Roman Catholic parish priest

Father Zacarias Guimmayen Agatep (September 6, 1936 – October 27, 1982), also known by his nickname Apo Kari, was a Filipino Roman Catholic parish priest who was killed for speaking against foreign and local monopolies in Ilocos Sur's tobacco industry during the dictatorship of President Ferdinand Marcos.
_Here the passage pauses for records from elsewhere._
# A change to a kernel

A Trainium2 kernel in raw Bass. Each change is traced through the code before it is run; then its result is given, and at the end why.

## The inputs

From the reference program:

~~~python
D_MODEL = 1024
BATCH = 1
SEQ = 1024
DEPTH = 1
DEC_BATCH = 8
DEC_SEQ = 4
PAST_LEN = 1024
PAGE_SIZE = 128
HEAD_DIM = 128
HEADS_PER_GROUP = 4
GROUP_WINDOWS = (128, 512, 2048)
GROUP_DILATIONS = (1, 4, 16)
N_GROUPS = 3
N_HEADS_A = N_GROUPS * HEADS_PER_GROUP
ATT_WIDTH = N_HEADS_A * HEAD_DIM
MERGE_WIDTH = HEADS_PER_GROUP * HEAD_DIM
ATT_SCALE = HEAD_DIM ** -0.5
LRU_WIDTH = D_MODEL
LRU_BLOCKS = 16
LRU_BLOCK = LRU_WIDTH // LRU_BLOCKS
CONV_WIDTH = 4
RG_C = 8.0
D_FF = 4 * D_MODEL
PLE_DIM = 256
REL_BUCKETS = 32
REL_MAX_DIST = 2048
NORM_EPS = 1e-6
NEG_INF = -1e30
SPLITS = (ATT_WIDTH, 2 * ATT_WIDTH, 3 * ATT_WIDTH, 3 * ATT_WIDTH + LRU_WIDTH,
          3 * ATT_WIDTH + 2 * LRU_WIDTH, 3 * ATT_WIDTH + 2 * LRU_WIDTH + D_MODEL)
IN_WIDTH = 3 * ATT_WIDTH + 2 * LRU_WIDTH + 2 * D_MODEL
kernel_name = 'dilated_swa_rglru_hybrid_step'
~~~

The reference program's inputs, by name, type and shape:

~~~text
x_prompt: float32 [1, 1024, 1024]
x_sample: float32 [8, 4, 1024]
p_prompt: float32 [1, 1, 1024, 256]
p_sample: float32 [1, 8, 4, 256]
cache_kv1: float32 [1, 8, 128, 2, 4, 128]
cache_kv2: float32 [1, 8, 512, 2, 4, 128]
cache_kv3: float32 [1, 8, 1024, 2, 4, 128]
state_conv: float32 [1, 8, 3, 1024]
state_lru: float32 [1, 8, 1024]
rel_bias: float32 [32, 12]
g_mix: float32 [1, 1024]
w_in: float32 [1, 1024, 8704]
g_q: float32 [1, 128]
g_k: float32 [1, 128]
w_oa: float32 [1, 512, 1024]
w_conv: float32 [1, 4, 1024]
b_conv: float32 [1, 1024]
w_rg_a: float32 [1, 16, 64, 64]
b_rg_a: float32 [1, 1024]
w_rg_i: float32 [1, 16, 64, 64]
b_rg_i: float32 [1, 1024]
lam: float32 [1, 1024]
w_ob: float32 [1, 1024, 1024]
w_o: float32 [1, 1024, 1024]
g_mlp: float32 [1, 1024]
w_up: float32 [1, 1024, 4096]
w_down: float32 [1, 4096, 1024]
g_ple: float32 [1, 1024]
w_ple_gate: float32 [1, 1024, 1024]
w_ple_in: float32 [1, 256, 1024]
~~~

He has formally been honored as a hero of democracy who fought against the dictatorship, having had his name etched on the wall of remembrance of the Philippines' Bantayog ng mga Bayani.

== Advocacy work ==
As the parish priest of Our Lady of Hope Parish in Caoayan, Ilocos Sur father Agatep helped organize cooperatives, taught interested farmers about land reform, and spoke against foreign and local monopolies in the tobacco industry, which formed the backbone of Ilocos Sur's economy at the time.

== Arrest and release ==
He was arrested for supposed "subversion" in 1980 and was incarcerated for four months until he was released as part of Marcos public relations efforts in preparation for a visit by Pope John Paul II. Upon his release, he famously wrote a letter to the President, decrying what he described as a "frame-up" and lamenting the miscarriage of justice typical under the Marcos administration.

== Death ==
Father Agatep kept speaking out against the abuses of the Marcos administration, and came to be assisted by former Deacon Alfredo Cezar, who became a volunteer at Agatep's parish.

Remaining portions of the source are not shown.